We should see something like

accuracy = 0.1104894138776638
accuracy = 0.45656754049666703
accuracy = 0.8238869892584534
accuracy = 0.893102614582254
accuracy = 0.9316651124235831
accuracy = 0.9554795703381342
accuracy = 0.9693468725175284
accuracy = 0.975166649397299
accuracy = 0.9758056159983421
accuracy = 0.978465098608089
accuracy = 0.9825752080958795
accuracy = 0.9840949124443062
accuracy = 0.9837495250923911
accuracy = 0.9853037681760094
accuracy = 0.9850965357648603
accuracy = 0.9861499671882016
accuracy = 0.9881359444617138
accuracy = 0.9886540254895866
accuracy = 0.9903118847787794
accuracy = 0.9901219217352261
accuracy = 0.9905363865575243
accuracy = 0.9911408144233759
accuracy = 0.9913135080993334
accuracy = 0.9903809622491624

accuracy rising and obtaining over 98% on training set quite quickly.

Last part is inference on test data

test_samples = map(JSON.parse, readlines("data/dataset/test.json"))
test_data = tmap(extractor, test_samples)
o = Flux.onecold(model(reduce(catobs, test_data)).data)
predicted_classes = labelnames[o]

predicted_classes contains the predictions for our test set.

We can look at individual samples.

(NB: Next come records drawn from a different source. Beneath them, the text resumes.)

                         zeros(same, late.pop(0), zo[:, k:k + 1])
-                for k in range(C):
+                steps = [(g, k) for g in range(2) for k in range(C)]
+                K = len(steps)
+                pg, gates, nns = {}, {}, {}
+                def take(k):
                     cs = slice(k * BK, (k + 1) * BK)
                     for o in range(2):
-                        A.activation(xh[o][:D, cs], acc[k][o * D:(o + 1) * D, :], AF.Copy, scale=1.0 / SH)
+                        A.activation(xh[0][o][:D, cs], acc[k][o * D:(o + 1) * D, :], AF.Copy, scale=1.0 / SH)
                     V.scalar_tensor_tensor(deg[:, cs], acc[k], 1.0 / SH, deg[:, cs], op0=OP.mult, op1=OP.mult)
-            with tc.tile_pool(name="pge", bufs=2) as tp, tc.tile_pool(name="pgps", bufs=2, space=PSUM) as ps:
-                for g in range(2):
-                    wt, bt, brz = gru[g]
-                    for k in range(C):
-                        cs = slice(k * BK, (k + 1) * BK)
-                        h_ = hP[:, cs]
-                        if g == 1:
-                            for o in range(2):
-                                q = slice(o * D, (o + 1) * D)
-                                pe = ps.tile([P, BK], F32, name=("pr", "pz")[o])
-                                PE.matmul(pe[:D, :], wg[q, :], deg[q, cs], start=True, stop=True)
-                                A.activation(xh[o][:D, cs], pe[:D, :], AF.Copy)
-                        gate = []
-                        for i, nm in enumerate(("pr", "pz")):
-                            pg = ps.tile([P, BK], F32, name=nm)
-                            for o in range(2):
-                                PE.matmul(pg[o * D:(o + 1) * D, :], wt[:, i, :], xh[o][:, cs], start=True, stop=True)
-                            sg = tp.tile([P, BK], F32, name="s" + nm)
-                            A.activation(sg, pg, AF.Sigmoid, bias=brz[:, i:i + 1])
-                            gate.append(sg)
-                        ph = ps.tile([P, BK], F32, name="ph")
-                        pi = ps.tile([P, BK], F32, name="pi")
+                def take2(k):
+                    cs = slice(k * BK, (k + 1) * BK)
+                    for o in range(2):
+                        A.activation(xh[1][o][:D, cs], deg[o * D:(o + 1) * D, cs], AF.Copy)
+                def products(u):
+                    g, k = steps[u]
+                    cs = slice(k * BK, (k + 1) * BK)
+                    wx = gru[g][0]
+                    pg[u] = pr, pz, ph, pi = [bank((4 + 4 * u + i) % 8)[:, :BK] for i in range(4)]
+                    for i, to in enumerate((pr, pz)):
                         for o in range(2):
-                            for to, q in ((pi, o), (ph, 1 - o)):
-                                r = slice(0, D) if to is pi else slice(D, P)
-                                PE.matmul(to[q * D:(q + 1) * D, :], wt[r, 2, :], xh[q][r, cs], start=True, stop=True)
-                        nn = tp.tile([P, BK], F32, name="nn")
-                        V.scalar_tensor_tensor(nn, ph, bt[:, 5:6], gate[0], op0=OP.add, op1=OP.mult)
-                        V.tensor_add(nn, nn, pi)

For instance, test_samples[2] is

{
    "mac":"64:b5:c6:66:2b:ab",
    "ip":"192.168.1.46",
    "dhcp":[
        {
            "paramlist":"1,3,6,15,28,33",
            "classid":""
        }
    ],
    "device_id":"addb3142-6b4a-4aef-9d00-ce7ab250c05c"
}

and the corresponding classification is

julia> predicted_classes[2]
"GAME_CONSOLE"

if you want to see the probability distribution, it can be obtained by applying softmax to the output of the network.

julia> softmax(model(test_data[2]).data)
13×1 Array{Float32,2}:
2.2447991f-6
0.0006994973
7.356086f-5
0.9131056
0.00015438742
2.277255f-6
1.2209773f-5
0.07608723
0.0024369168
0.0012505687
0.006140974
3.3941535f-5
3.9533225f-7

so we can see that the probability that given sample is GAME_CONSOLE is ~91% (in 4th element of array).

This concludes a simple classifier for JSON data.

But keep in mind the framework is general and given its ability to embed hierarchical data into fixed-size vectors, it can be used for classification, regression, and various other ML tasks.